* PROBLEM TO SOLVE:
Your job is to set down the stretch of entries that opens with the line containing "called in L2X" and closes with the line containing "- ACT and PE: the". Keep both end lines, copy each exactly, and add nothing.

========================================================================

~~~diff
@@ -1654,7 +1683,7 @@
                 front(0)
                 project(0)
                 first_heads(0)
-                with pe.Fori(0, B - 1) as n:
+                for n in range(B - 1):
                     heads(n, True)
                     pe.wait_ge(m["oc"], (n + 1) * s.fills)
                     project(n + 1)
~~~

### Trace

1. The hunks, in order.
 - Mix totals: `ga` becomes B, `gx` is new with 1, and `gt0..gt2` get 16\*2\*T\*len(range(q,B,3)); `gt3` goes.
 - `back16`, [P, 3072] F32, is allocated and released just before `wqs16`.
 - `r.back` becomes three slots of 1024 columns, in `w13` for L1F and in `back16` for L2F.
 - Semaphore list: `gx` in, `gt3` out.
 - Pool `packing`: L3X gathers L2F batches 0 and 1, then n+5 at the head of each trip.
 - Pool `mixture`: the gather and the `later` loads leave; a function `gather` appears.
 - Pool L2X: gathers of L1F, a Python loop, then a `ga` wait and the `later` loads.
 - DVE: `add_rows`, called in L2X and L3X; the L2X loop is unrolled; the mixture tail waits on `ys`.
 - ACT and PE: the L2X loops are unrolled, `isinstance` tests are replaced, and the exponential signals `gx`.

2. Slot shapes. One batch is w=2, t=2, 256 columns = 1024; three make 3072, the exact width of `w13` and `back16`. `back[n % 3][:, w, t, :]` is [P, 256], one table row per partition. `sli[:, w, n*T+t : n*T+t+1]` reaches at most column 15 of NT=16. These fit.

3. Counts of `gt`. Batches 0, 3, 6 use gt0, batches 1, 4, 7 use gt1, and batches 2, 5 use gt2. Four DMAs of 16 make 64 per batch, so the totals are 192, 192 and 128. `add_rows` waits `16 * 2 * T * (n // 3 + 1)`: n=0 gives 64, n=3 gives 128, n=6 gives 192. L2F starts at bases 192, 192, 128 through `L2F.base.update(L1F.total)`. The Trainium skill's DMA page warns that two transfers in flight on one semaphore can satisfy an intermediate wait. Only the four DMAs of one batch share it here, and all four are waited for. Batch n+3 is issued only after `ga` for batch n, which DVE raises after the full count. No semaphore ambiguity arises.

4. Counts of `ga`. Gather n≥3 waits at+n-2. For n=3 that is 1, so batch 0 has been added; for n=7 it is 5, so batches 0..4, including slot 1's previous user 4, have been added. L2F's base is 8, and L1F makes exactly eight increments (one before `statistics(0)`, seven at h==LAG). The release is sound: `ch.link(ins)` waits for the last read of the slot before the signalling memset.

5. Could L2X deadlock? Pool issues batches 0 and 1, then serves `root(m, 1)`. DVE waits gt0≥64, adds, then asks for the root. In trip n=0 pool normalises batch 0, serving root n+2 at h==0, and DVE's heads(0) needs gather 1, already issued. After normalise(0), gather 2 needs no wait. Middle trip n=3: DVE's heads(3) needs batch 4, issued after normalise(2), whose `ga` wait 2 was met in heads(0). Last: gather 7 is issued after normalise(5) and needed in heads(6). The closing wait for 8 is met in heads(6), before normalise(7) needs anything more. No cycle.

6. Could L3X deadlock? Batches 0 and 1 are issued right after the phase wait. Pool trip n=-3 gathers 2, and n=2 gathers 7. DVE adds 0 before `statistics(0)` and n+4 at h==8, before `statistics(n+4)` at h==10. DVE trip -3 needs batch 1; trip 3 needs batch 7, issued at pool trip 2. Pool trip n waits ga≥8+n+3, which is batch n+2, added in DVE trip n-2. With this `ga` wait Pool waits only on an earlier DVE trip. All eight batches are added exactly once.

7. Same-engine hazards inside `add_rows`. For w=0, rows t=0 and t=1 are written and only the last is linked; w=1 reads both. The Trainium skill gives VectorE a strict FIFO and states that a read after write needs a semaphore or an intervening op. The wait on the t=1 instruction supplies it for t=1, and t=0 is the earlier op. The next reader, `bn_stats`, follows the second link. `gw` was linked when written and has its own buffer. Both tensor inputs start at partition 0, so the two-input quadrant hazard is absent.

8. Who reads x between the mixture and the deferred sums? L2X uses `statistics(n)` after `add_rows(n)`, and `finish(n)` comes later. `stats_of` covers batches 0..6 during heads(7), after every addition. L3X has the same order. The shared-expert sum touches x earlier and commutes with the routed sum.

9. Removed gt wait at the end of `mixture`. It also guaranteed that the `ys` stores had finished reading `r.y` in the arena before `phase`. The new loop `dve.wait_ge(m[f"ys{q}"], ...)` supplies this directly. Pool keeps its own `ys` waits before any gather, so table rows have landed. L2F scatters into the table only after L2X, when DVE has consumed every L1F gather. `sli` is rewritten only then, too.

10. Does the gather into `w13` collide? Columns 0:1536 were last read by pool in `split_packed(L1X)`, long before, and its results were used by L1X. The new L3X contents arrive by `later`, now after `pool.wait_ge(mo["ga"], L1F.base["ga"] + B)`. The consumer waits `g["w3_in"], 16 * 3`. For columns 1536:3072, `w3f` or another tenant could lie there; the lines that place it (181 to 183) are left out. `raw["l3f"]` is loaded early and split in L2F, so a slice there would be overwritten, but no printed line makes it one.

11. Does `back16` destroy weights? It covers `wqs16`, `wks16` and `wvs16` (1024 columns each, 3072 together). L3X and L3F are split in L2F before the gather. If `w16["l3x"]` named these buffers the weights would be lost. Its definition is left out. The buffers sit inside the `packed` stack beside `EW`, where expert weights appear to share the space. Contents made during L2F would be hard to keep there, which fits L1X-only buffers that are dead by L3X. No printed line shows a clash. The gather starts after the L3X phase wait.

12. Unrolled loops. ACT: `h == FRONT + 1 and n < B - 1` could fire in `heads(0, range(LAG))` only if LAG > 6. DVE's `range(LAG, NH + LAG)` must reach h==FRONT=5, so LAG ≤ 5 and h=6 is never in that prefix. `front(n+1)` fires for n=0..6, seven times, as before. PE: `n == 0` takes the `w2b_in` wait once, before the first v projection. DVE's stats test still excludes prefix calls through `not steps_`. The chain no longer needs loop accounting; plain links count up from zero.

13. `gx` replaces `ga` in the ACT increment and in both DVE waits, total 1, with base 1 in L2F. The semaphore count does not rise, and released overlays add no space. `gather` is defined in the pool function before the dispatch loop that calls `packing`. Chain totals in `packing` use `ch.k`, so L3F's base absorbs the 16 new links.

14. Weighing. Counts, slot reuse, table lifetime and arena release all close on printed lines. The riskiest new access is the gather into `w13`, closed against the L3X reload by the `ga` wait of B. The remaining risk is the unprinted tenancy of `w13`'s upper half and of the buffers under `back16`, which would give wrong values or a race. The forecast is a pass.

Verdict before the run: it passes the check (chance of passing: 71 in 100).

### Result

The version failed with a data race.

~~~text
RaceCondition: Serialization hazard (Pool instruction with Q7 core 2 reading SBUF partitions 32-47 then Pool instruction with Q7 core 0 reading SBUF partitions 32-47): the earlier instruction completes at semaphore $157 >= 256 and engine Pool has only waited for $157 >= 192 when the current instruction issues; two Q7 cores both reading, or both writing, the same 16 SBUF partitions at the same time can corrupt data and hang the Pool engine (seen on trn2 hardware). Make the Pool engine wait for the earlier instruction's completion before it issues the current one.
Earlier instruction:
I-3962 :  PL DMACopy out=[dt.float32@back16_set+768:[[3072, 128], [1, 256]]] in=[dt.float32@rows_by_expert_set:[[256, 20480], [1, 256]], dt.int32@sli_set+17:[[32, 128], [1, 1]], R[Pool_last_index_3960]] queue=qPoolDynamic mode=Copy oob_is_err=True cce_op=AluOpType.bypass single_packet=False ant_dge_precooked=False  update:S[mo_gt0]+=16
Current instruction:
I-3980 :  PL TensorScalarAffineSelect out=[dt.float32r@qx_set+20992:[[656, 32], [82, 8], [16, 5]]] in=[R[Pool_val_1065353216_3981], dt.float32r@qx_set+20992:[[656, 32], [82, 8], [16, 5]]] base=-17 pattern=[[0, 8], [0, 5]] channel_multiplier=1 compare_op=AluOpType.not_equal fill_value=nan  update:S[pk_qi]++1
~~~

========================================================================

* TASK RESPONSE:
 - DVE: `add_rows`, called in L2X and L3X; the L2X loop is unrolled; the mixture tail waits on `ys`.
 - ACT and PE: the L2X loops are unrolled, `isinstance` tests are replaced, and the exponential signals `gx`.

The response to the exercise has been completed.